Там я провел года три; уехал, вернулся, еще три года отбыл. Потом возвратился в Л.-А. и работал на Алварадо-стрит, по всем барам на ней. Встречался с дамами – если их там можно назвать.
Это нечто вроде смеси двух районов, Л.-А. и Филадельфии, слитых вместе. Может, и жульничество, но это же по-любому выдумка все, верно? Должно быть, год 1946-й.
Похоже, старые добрые бары с хорошими подонками исчезают. В те дни Алварадо-стрит еще была белой. И можно было просто занырнуть туда, и тебя вышвырнут из одного бара, а ты пройдешь десять шагов и можно заруливать в другой бар.

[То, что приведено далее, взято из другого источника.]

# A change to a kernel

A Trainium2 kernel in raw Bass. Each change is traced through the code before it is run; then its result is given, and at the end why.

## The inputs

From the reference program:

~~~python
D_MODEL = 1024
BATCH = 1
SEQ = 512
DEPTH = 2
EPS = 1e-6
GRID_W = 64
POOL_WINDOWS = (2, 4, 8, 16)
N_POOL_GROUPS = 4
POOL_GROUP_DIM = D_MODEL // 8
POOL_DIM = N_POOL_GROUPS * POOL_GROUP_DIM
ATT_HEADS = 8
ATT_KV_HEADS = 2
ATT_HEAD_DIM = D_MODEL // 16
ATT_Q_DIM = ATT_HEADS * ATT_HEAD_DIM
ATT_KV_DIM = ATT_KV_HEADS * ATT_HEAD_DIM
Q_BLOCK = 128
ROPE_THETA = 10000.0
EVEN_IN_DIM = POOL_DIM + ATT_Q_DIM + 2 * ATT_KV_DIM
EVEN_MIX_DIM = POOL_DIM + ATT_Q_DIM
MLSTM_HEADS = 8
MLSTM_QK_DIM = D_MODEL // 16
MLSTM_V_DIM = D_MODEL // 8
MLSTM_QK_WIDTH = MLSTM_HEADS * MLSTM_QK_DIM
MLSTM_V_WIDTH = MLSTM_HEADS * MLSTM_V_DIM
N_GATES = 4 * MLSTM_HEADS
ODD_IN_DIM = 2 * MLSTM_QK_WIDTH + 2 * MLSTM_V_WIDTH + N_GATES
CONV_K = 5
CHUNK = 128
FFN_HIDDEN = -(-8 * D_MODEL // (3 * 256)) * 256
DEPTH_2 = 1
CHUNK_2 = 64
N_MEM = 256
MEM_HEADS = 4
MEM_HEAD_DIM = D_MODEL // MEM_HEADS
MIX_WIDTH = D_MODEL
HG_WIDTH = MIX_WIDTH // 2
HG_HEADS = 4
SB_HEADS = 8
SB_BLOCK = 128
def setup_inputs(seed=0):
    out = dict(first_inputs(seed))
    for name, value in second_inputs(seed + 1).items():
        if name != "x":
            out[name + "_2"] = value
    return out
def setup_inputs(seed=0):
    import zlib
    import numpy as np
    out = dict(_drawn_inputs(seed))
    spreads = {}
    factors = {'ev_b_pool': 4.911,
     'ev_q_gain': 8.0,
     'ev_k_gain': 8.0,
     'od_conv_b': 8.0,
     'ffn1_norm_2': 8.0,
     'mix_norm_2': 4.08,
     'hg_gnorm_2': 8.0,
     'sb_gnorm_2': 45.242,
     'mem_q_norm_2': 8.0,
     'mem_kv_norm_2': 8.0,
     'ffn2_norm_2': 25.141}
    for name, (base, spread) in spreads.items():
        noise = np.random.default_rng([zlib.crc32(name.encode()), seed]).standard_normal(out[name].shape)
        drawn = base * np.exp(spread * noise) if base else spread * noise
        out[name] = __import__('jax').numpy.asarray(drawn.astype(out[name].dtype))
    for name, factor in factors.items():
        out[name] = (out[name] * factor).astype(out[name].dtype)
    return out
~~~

Я ходил в бары с сухостойными людьми и совершенно сухостойным ощущеньем. Одну порцию выпьешь – и хочется поскорее убраться оттуда к черту. Но тот бар был живой дырой в небе.
В первый же день, как только зашел, меня зацепило. Я только приехал в город. Выбрался из своей комнаты – времени было около двух часов дня. Вхожу и говорю: «Дайте мне бутылку пива». – Взял ее, а по воздуху мимо моей головы пролетает бутылка. Парень рядом со мной повернулся и говорит: «Эй, сукин ты сын, еще раз так сделаешь, так я тебе все башку, к черту, отпинаю. – Тут еще одна бутылка пролетела. – Я же тебе сказал, сукин сын». – И тут такааааая драка завертелась. Все вышли на зады.
Я говорю: «Боже, какое веселое миленькое местечко. Я тут останусь». – И стал дожидаться повторения того первого миленького денька. Три года ждал, а его так и не случилось.
Наконец я уехал. Сказал: «Того первого дня ни за что больше не повторится». – Меня засосало. То было сразу после того, как закончилась война.